We know that relative to the null distribution, the pseudo $R^2$ is $1-D/D_0$. What we haven't discussed is that we could use a similar method to compare any two models (with the same likelihoods). What is the ratio of deviance of the larger model to deviance of the smaller model? In two sentences or less interpret that ratio.

## Q3 -- GIANT Models

Model 5: Add interactions (warning: may be slow, hint: you'll need to modify/recreate `xmatrix`) and re-estimate the same cross-validation model as in Q2. How many possible subsets are there now (or at least, what does R say)? Show the CV error plot. In one sentence, how do these OOS deviances compare to the OOS deviances in Q2? 

## Q4 -- LPM, Deviances, Loss

Using a straightforward linear model to predict a binary is a model structure known as a "linear probability model" (LPM). This is because the $E[Y]$ is still $P(Y=1)$, and the linear model is still optimizing for $E[Y]$, but is purely linear, so we have a linear model of the probability.

Model 6: Cross-validate a linear LASSO (no interactions or anything) to predict `twotwo`.

Model 7: Cross-validate a logistic LASSO to predict `twotwo` (hint: `family="binomial"`). 

Which model has the smaller deviance?
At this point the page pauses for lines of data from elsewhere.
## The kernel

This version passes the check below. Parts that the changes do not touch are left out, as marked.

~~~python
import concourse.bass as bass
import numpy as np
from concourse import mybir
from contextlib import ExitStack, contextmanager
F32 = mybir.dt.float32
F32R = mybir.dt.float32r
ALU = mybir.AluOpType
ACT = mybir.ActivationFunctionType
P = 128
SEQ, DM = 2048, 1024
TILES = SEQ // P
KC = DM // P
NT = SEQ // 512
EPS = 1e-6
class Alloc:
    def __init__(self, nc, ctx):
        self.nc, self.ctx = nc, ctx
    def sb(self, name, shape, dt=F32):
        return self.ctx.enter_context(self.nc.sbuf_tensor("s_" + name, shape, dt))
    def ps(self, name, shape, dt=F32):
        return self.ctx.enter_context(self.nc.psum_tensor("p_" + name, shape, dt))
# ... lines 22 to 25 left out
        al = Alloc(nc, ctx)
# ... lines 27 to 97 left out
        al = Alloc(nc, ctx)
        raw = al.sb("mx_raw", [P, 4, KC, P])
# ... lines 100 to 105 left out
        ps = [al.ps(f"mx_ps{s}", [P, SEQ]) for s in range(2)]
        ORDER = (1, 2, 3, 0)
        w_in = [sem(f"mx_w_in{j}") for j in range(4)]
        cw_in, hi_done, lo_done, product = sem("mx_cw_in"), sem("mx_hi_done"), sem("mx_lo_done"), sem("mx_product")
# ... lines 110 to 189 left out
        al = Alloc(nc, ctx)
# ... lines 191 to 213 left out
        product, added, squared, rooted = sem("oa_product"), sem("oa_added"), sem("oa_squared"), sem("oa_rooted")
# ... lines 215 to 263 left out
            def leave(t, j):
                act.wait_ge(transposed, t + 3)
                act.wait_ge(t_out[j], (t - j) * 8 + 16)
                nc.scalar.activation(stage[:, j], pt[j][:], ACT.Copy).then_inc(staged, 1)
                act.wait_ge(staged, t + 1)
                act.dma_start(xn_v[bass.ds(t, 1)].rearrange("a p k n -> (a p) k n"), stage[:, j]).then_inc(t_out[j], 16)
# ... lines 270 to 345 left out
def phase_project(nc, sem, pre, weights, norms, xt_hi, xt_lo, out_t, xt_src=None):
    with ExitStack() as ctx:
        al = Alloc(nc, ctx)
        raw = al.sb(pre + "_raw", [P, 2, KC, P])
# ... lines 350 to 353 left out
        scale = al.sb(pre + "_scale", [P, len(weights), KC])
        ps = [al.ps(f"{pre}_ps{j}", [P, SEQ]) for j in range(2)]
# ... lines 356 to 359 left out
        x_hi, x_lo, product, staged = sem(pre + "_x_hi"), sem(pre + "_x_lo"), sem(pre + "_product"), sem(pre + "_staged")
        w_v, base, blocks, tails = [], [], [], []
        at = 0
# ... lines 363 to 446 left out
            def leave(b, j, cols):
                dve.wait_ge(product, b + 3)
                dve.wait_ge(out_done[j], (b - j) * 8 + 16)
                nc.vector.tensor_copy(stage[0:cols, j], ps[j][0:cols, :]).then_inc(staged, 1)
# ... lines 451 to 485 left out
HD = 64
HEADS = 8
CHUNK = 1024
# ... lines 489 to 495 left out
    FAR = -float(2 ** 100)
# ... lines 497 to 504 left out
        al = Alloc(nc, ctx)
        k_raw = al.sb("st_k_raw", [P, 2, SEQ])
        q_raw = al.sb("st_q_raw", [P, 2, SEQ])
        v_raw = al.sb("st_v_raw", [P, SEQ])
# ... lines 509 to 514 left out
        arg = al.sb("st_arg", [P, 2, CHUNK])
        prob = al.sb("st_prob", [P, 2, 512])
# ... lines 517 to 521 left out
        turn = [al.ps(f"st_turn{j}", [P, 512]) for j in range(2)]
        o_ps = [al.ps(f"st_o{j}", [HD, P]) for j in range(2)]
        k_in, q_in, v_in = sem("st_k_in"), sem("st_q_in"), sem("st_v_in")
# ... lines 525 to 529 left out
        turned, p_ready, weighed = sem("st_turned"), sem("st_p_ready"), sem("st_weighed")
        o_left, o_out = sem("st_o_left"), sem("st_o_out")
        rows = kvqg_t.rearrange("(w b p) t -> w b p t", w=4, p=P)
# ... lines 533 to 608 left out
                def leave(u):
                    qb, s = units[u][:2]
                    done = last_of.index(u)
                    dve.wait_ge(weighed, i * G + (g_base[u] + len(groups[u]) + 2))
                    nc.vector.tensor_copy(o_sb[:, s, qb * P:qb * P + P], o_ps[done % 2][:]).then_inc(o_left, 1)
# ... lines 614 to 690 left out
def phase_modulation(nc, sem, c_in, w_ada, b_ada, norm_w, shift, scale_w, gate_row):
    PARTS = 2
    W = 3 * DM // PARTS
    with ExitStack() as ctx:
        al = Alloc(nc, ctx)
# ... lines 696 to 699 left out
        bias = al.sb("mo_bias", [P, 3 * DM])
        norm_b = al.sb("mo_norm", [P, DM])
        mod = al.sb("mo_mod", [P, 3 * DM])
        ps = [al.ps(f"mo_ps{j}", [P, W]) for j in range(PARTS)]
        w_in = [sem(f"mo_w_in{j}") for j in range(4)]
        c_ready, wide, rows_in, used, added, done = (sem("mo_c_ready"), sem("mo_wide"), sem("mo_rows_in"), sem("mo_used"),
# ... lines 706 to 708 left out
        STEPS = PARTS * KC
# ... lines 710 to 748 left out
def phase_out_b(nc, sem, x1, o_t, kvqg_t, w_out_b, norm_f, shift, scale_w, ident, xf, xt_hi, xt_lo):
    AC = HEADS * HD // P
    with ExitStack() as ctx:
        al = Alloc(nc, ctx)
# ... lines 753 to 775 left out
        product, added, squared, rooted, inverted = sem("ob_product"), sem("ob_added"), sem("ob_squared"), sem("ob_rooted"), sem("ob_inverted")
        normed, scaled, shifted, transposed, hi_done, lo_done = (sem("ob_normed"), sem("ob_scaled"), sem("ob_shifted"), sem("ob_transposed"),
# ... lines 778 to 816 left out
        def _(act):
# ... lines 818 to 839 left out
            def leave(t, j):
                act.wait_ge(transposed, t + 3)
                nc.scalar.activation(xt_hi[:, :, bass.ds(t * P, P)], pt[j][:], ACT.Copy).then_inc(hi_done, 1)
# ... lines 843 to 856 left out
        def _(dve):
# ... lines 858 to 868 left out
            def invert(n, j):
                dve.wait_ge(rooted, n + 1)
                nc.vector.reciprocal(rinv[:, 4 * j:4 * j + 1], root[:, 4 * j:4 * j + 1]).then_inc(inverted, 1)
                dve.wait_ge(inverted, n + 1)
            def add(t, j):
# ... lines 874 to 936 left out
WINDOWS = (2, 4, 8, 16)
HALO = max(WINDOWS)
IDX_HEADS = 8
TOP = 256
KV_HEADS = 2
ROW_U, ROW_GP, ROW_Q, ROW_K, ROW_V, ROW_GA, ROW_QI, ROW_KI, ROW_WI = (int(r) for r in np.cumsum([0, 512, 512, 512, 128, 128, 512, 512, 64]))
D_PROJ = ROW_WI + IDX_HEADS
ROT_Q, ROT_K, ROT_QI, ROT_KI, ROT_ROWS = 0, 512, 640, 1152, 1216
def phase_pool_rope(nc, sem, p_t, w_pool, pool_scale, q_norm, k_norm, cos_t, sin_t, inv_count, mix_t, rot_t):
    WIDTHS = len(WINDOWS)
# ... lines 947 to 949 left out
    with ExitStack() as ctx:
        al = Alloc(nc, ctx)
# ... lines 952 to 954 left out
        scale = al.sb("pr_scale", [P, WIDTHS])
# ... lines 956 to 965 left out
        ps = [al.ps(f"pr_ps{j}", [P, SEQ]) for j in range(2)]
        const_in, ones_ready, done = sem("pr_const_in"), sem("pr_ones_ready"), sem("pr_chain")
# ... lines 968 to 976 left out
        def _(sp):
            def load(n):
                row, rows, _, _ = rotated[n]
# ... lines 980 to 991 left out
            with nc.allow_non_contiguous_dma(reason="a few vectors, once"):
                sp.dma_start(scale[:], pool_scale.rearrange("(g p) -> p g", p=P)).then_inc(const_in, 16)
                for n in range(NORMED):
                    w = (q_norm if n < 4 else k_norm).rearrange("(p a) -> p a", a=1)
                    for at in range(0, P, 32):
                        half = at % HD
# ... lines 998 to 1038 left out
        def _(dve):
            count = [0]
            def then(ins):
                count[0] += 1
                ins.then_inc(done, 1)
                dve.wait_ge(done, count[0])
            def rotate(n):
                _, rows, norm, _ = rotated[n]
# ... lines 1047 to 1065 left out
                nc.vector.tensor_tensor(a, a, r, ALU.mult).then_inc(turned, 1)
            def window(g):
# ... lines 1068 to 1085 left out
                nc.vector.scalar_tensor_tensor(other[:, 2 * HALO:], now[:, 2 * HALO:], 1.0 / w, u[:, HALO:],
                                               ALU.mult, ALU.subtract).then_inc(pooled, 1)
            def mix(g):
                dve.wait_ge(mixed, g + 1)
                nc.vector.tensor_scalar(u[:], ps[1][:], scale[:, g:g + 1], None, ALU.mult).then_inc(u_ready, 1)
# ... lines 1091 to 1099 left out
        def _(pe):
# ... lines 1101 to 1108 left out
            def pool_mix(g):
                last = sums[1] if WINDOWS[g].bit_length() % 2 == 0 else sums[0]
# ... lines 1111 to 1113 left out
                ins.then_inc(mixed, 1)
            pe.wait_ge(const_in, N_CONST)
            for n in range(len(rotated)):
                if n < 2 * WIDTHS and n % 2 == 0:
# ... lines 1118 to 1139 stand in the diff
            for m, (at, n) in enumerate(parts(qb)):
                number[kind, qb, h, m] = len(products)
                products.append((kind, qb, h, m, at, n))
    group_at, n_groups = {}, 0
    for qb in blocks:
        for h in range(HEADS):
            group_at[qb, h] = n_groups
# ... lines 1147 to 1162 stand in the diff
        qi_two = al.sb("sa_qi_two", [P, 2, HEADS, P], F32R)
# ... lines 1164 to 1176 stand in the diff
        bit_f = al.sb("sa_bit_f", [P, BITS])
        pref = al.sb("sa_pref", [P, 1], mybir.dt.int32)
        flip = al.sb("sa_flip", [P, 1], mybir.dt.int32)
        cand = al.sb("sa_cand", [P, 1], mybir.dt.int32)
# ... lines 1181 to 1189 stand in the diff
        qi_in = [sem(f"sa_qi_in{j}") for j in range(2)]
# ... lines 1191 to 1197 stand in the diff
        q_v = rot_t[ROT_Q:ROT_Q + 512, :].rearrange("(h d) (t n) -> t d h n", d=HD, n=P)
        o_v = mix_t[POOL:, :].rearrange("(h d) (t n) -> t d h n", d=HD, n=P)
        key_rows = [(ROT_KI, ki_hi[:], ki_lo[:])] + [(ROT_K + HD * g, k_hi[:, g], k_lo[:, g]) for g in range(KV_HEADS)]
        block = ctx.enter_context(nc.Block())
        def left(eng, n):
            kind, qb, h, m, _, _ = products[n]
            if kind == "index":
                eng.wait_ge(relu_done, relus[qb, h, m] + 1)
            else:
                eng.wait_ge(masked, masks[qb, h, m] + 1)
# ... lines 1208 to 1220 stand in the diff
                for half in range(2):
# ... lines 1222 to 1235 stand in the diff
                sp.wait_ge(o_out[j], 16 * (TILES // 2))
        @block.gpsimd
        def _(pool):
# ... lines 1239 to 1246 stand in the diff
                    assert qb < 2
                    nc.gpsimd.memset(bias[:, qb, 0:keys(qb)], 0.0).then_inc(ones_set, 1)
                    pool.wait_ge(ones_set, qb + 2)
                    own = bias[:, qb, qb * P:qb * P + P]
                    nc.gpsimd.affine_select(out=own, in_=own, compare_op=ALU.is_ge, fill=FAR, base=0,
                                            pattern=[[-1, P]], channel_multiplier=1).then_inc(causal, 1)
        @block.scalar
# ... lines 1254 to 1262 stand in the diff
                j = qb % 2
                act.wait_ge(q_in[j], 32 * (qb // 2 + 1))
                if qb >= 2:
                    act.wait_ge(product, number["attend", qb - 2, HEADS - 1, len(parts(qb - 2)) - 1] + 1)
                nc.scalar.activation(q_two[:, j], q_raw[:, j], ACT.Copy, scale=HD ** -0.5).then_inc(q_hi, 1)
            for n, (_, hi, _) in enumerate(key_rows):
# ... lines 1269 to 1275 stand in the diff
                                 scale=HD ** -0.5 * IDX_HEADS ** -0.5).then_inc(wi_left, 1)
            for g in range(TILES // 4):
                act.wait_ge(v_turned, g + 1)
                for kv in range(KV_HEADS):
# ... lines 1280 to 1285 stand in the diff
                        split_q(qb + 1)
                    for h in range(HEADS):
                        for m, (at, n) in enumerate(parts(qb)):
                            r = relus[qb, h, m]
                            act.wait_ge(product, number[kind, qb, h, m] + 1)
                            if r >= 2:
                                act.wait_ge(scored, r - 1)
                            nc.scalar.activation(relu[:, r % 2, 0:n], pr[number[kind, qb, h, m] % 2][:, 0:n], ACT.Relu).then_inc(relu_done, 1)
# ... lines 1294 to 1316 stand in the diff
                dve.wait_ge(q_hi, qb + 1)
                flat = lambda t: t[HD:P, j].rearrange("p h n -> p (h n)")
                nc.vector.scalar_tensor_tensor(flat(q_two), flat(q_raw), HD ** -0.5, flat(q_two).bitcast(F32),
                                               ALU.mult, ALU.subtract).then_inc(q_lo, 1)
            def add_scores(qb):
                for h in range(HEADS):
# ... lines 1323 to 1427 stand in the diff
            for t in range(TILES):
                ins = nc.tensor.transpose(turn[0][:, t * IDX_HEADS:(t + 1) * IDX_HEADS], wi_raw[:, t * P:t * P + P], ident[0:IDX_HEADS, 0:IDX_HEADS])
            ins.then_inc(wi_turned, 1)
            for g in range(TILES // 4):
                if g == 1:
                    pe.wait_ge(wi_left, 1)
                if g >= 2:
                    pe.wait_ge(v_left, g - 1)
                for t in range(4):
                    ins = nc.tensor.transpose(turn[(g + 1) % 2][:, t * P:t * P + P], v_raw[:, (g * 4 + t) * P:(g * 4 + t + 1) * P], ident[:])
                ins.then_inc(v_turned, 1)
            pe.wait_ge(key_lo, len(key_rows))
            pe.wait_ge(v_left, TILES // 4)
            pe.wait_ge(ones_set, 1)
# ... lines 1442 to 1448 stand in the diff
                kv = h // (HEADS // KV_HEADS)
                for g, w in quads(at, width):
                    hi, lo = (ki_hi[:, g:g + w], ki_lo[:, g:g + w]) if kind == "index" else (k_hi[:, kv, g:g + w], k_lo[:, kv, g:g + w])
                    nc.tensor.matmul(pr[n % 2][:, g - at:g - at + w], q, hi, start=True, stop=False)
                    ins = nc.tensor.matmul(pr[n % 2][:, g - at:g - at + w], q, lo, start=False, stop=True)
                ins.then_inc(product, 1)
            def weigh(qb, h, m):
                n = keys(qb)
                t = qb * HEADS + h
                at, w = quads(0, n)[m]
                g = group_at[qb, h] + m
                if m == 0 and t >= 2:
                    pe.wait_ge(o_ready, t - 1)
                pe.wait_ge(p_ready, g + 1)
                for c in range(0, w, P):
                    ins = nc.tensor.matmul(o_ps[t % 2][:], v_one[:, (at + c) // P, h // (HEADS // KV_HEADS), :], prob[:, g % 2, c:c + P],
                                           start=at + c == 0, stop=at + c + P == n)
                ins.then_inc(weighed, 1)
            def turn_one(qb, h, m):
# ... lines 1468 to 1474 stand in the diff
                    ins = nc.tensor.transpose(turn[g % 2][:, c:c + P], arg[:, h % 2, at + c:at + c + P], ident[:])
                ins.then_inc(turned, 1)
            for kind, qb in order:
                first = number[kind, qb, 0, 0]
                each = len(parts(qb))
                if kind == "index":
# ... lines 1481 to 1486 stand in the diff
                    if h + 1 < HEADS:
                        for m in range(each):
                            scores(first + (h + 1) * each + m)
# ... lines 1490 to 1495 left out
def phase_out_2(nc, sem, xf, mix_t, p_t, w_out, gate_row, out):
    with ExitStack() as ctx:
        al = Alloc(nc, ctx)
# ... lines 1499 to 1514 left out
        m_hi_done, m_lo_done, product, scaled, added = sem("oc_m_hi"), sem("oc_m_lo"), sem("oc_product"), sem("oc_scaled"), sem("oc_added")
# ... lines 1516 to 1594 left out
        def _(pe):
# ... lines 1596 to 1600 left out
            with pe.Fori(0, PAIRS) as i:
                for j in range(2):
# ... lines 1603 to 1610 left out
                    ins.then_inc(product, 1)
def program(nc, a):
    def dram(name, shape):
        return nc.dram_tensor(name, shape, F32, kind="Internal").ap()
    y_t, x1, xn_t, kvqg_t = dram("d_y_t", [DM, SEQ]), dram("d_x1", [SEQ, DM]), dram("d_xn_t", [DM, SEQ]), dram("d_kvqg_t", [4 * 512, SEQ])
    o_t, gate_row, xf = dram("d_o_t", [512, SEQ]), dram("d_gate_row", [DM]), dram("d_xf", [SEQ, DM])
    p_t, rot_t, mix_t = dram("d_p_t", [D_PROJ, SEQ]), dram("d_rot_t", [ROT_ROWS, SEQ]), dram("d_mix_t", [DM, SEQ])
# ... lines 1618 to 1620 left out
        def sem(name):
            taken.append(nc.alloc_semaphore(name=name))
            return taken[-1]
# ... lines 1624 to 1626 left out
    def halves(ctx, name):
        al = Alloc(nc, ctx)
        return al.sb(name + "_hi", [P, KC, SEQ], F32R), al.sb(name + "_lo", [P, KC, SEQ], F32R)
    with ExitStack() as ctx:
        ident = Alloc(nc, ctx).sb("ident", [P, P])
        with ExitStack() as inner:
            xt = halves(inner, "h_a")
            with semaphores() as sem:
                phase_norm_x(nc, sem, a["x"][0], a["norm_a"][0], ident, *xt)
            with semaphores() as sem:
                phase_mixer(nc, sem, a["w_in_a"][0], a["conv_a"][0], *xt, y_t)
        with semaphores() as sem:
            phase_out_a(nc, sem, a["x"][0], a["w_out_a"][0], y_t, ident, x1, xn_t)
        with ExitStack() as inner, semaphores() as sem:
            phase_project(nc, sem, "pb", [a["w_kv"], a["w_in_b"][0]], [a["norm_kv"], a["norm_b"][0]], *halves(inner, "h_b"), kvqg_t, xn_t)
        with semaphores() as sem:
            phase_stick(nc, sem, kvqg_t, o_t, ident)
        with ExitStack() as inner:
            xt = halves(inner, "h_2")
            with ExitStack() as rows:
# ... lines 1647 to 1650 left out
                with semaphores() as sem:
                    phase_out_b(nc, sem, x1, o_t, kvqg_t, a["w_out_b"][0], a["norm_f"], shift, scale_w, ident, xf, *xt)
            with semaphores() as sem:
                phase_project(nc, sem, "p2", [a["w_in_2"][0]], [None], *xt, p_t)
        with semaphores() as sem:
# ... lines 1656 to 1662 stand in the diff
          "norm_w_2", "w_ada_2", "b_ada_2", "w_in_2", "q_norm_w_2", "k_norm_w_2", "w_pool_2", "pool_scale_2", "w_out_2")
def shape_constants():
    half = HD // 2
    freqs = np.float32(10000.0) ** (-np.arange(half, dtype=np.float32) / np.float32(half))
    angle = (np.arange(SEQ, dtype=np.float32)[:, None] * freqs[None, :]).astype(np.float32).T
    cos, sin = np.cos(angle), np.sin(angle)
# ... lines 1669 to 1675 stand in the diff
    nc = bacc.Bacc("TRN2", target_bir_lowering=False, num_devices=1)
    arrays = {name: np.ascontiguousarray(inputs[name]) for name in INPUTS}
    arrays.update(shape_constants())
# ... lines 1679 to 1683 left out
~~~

In at most two sentences, why can't we use deviances to compare Model 6 and Model 7? Rerun model 7 but set `type.measure="mse"` in `cv.glmnet`. In at most two sentences, Can we compare these models now? and if so, which is better? 

## Q5 -- Changes to Predictions

A well known issue with LPMs is that they frequently predict probabilities that are non-sensical (E.g. they might predict that $P(Y=1) = 110%$, or $P(Y=1) = -10%$). Check your predictions from Model 6 and you'll see that some of them are like this.
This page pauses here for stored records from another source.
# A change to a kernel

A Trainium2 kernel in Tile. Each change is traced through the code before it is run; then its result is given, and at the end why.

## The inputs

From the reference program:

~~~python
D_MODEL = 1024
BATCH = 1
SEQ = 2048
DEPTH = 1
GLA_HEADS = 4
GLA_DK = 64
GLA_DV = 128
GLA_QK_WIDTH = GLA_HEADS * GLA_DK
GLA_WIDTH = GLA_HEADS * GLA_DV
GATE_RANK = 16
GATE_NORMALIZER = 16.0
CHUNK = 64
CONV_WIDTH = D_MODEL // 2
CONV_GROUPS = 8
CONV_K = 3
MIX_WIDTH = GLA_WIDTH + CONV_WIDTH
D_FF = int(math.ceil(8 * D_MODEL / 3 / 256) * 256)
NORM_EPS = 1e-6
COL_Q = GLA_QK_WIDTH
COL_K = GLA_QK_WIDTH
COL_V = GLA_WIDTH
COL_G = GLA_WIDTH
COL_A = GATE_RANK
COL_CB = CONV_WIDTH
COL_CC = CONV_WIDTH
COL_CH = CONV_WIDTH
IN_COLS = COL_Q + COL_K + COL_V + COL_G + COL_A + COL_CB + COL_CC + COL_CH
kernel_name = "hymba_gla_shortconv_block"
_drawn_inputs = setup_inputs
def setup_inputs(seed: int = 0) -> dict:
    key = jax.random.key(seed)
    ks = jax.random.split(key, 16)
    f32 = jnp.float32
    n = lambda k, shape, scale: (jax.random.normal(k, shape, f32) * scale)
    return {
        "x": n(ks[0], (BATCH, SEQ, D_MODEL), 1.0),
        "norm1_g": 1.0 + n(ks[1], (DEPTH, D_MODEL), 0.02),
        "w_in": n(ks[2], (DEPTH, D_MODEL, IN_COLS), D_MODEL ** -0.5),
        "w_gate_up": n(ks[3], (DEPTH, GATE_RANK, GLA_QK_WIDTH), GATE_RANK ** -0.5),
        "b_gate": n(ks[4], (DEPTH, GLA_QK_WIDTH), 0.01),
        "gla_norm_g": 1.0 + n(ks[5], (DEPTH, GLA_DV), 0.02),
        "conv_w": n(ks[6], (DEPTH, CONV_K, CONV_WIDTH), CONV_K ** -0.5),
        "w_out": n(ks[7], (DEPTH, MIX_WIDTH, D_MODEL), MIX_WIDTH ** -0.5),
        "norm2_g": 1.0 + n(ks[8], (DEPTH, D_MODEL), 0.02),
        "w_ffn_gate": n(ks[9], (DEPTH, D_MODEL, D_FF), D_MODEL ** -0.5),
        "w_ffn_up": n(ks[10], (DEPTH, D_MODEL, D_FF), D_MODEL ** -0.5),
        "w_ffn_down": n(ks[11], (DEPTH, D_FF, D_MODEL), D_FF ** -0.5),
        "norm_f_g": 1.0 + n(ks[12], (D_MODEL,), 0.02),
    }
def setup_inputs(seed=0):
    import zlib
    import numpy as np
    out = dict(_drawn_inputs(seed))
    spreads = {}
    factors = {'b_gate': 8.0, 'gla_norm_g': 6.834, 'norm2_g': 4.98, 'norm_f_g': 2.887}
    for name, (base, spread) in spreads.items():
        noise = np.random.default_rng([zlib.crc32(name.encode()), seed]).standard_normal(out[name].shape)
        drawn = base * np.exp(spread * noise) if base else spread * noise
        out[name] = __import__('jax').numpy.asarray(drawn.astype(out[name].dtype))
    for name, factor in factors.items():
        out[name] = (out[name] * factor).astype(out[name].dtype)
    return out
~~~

One solution to this problem is to use a link function which is constrained to $[0,1]$ -- as the logistic regression does. A different solution is to say "we know those probabilities are nonsense, but for prediction purposes we can easily set them to reasonable values". Specifically, predictions that are greater than 1, we set to 1, and predictions that are less than 0, we set to 0. I've written a simple function below that does this. 

```{r}
lpm_prediction_editor = function(preds) {
  out = preds
  out[out>1] = 1
  out[out<0] = 0
  out
}
```

Would using this function for our predictions with Model 6 improve the MSE? 
Could this change to our predictions change the value of $\lambda$ we should select? 
Given a $\lambda$, could this change to our predictions change the variables we should choose? Could it change the coefficients on variables we already chose? 

## Q6 -- purely R

Changing our predictions to "certainly FALSE" and "certainly TRUE"  [$\hat y$ either 0 or 1] as the function above does seems extreme. Rewrite the above function so that it takes an input argument `eps_err`, and adds `eps_err` probability of being wrong to all the predictions which claim to be certain. 


# Submission

This homework is due by Midnight on Wednesday April 21. As before, submit on canvas in groups, solutions will be discussed in class on April 22. 

# Optional Exercises

1. Build a function that calculates the binomial deviance given predictions and truth.
2. Take the code from lecture 6, and modify it to run the cross-validation for model 6 by hand.
    1. Modify the predictions inside the cross-validation so that they are all between $[0,1]$, using an `eps_err=0.001`.
    2. Instead of returning the MSE of each cross-validated lambda, return the binomial deviance.
3. Build a fit plot for each of the models in Q4.